このプロジェクトの根幹には、私たち自身が地域事業者への尊敬と憧れを持っているところが起点になっています。

地方で育った私は、「都会の大企業に就職すること」が成功だと思っているところがありました。
しかし、あるとき私の認識とは異なるかたちの生き方を実践している人がいることに気づいたんです。

それは、地域に住まい、地域の中で生業を生み出す方々の存在でした。
「田舎だから何もない」でなはく、地域に広がるフィールドと無限の可能性に気づき、価値転換を生み出しています。そんな存在が憧れでもあり、心の中では同志でもあります。

現代はVUCAと言われる先行き不透明な時代。
企業に雇用されているから安心できる、というわけではありません。

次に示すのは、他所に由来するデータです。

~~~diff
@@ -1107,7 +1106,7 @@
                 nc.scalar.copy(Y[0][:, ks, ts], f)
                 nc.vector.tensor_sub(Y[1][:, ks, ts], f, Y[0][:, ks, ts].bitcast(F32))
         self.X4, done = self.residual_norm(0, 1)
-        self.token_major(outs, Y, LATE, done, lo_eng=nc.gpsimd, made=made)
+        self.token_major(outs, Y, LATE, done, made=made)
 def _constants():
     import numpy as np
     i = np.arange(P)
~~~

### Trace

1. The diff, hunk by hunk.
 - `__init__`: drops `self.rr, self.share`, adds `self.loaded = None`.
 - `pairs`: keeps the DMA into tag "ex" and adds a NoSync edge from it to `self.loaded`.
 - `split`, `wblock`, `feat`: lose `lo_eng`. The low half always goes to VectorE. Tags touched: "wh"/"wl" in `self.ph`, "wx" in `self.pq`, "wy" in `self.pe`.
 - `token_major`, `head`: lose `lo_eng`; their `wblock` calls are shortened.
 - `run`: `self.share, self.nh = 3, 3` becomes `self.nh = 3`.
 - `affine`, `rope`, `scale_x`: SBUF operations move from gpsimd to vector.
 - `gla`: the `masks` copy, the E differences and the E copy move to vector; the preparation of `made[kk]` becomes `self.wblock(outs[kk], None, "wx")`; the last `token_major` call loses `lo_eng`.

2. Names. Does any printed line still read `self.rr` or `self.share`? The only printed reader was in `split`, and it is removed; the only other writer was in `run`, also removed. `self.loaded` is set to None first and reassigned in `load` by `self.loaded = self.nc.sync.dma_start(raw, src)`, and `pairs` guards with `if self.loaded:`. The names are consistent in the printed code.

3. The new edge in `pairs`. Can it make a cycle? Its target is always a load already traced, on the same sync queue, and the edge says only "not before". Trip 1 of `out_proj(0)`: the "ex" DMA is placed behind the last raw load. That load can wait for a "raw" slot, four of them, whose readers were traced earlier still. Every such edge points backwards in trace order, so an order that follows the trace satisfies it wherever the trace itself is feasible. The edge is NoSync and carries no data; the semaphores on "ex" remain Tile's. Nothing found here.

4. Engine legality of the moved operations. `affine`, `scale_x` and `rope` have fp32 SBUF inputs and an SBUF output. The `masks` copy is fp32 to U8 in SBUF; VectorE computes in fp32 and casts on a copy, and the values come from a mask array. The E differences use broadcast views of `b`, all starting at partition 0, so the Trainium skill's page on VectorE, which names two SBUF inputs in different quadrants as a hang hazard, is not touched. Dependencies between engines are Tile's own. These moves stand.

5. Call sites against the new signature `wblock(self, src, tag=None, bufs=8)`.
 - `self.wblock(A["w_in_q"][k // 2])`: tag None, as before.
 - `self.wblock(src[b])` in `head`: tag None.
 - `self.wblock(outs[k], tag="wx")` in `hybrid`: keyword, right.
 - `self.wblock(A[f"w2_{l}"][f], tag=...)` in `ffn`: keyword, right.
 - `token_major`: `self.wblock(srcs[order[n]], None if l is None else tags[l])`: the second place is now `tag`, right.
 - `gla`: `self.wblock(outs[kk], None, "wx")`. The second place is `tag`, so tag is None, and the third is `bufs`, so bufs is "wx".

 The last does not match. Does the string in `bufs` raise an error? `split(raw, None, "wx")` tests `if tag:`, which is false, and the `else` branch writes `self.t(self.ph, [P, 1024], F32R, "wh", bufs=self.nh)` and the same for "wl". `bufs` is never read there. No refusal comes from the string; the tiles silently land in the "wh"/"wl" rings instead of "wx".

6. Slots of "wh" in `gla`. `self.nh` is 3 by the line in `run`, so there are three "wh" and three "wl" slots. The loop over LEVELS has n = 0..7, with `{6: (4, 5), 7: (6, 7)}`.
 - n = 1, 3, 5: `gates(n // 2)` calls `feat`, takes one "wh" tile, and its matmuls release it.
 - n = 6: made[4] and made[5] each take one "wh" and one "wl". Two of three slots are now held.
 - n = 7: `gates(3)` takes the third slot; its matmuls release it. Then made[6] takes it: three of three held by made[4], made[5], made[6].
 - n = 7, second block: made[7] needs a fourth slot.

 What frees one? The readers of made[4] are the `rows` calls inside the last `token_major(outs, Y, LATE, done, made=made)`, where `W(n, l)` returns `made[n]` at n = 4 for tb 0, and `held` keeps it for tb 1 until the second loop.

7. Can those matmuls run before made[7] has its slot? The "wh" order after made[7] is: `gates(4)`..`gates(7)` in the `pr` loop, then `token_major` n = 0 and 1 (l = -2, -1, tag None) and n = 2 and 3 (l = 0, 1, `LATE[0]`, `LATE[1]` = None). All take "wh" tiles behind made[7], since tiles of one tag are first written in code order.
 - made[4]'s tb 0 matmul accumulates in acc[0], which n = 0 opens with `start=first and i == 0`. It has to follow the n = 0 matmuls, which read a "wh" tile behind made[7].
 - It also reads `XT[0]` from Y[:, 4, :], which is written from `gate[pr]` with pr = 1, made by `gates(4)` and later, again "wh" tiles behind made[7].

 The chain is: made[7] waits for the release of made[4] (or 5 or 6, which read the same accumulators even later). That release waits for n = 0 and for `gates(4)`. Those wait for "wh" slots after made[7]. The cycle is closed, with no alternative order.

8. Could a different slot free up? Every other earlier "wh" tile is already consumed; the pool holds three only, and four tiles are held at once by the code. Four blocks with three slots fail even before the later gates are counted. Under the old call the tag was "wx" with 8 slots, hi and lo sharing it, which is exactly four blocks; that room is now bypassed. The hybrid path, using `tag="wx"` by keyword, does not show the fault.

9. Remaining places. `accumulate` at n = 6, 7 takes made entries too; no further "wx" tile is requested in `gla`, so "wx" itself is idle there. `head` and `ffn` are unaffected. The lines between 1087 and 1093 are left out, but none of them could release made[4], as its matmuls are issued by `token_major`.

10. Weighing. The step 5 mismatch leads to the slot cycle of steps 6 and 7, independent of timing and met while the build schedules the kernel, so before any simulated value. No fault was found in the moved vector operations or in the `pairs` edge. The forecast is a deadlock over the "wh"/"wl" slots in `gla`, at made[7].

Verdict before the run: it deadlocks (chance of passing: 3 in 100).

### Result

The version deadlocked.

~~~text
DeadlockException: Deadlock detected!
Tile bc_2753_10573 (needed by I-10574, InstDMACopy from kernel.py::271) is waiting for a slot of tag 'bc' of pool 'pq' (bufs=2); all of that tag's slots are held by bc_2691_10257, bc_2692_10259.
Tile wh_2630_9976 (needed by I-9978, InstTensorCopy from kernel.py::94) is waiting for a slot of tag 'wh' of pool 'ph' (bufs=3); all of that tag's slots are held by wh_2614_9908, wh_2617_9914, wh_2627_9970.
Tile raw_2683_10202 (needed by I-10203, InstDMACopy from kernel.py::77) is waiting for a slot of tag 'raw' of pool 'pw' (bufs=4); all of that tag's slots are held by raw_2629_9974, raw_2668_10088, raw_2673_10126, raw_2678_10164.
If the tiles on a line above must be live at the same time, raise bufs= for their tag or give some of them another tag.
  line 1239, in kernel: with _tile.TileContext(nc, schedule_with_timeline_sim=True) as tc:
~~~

生き抜いていくには、自分自身でプロデュースする力を身に着けることが必要です。
そして、こうした不安定な時代を個で生き抜く先駆者として、都市の人たちが地域事業者の方々の活動から得られる学びは大きいものになると思います。

「紡ぐマルシェ」では、都市で暮らす人と、地域に根ざす人をつなげました。
すでに地域間交流ははじまっていて、つながることで生まれる相乗効果を実感しています。
今後も、立場やバックグラウンド関係なく横のつながりを作る活動を、地域を越えて広げていきたいと考えています。